Smith glanced up at the ogre inspecting him with curiosity. He couldn’t help it. Austin opened up to him. It was only fair. Smith exhaled heavily, “Her name was Elyth.”
“The Rosemont girl?” Austin asked as the pair cleared half the forest. The city rose before them, clean of winter’s kiss, but still just as cold. Wind whipped around them.
“Yes. I think—no, I know I was in love with her Austin. And I would have done anything she asked. Even as she told me to leave and never come back.” Smith tried not to let the sound of his voice hold a hint of the pain it caused. His chest clenched; muscles tight around the mockery for bones he was made with. A stomach, ever hungry, twisted into knots. He could still hear her shriek of panic as she tossed him out of her room.Never come back here! You traitor! You bastard!
“But you did come back?” Austin whispered.
Smith let out a wheeze of a laugh, “Well, if I’m quite honest, I hadn’t for a while. But then I just couldn’t stay away any longer. I’d hope maybe to find forgiveness. And, well, I found you two instead. Just one of the many lost things that wind up at Sebastian’s feet, huh?”
Austin chuckled, throwing an arm around Smith’s shoulders. He tugged the Slender into his side, hugging him tight for a moment. “And now you’ve helped find Melody! But I think we should find a brain for Lord Rosemont first before investigations. If we end up on the run for shenanigans, he’ll be a bit mad.”
“Indeed,” Smith nodded his head. “To the morgue.”
Smith knew what he did wrong last time. Smith would do better this time. Smith would keep the woman he loved safe this time…
“Ah,Mr.Smith,whoelse would be here harassing my morgue staff,” Aravis Blightwood grumbled as the large Fowlst stepped into the room.
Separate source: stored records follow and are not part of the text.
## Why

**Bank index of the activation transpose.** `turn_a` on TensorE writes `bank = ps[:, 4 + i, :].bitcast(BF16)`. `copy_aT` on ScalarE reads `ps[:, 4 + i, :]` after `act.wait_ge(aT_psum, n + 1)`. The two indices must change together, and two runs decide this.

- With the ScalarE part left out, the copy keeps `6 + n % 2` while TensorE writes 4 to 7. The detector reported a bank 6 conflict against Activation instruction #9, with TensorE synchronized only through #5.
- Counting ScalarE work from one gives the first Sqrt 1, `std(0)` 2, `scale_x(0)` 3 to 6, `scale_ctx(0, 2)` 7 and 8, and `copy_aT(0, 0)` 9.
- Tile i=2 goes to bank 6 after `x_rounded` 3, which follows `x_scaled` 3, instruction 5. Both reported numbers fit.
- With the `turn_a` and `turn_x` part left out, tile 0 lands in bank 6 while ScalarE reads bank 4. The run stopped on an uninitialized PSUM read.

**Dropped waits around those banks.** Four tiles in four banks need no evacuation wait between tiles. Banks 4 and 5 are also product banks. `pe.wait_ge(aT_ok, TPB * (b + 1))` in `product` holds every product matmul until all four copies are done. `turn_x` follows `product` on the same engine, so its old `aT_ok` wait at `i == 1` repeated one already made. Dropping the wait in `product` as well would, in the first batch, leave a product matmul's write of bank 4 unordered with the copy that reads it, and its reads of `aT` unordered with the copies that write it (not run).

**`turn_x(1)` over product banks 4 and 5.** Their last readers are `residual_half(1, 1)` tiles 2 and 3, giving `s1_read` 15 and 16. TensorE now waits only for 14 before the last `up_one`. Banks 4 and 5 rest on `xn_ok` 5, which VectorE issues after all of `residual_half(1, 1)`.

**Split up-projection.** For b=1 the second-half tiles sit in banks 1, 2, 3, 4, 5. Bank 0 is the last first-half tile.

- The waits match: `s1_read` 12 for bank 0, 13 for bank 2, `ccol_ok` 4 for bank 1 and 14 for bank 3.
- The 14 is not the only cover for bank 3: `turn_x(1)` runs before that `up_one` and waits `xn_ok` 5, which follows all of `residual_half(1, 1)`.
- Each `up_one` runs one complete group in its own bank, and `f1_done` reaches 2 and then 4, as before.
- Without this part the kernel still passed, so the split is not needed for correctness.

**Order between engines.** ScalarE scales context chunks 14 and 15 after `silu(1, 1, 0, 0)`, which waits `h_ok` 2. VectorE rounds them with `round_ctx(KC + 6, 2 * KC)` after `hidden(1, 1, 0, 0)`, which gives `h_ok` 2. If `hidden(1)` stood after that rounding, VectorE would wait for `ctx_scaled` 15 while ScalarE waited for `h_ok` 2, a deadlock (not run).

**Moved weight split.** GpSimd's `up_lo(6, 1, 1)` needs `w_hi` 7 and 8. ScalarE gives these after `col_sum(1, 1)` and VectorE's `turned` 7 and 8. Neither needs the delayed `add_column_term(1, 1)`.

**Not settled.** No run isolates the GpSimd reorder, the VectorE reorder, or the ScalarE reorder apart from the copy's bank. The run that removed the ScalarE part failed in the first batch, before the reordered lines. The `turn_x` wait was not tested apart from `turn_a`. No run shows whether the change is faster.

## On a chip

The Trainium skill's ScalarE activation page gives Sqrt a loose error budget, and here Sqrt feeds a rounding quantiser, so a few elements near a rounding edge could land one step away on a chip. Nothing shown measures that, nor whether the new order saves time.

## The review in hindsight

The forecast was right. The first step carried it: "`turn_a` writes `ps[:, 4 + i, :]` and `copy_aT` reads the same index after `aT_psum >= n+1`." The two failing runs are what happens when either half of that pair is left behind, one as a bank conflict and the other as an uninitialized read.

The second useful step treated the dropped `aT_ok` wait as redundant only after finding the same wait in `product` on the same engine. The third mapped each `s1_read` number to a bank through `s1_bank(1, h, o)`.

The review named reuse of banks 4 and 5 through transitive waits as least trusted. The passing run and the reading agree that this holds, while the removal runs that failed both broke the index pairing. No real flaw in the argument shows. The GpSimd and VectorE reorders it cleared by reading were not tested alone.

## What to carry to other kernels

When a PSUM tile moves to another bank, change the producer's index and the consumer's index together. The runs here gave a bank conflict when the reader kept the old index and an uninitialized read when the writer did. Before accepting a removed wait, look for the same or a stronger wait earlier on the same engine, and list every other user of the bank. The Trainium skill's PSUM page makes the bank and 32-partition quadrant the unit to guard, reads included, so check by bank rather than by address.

He took up the entirety of the doorway, before sliding up beside the Slender in the waiting area of the morgue. Austin was in the back, speaking with the attendees about the brain. When they first arrived, both necromancers and the healer on duty stopped to stare at them with confusion. They didn’t quite act like they wanted to give either of them their request until Smith threatened to call Sebastian. Like a petulant school child ready to call their parent at the slightest inconvenience.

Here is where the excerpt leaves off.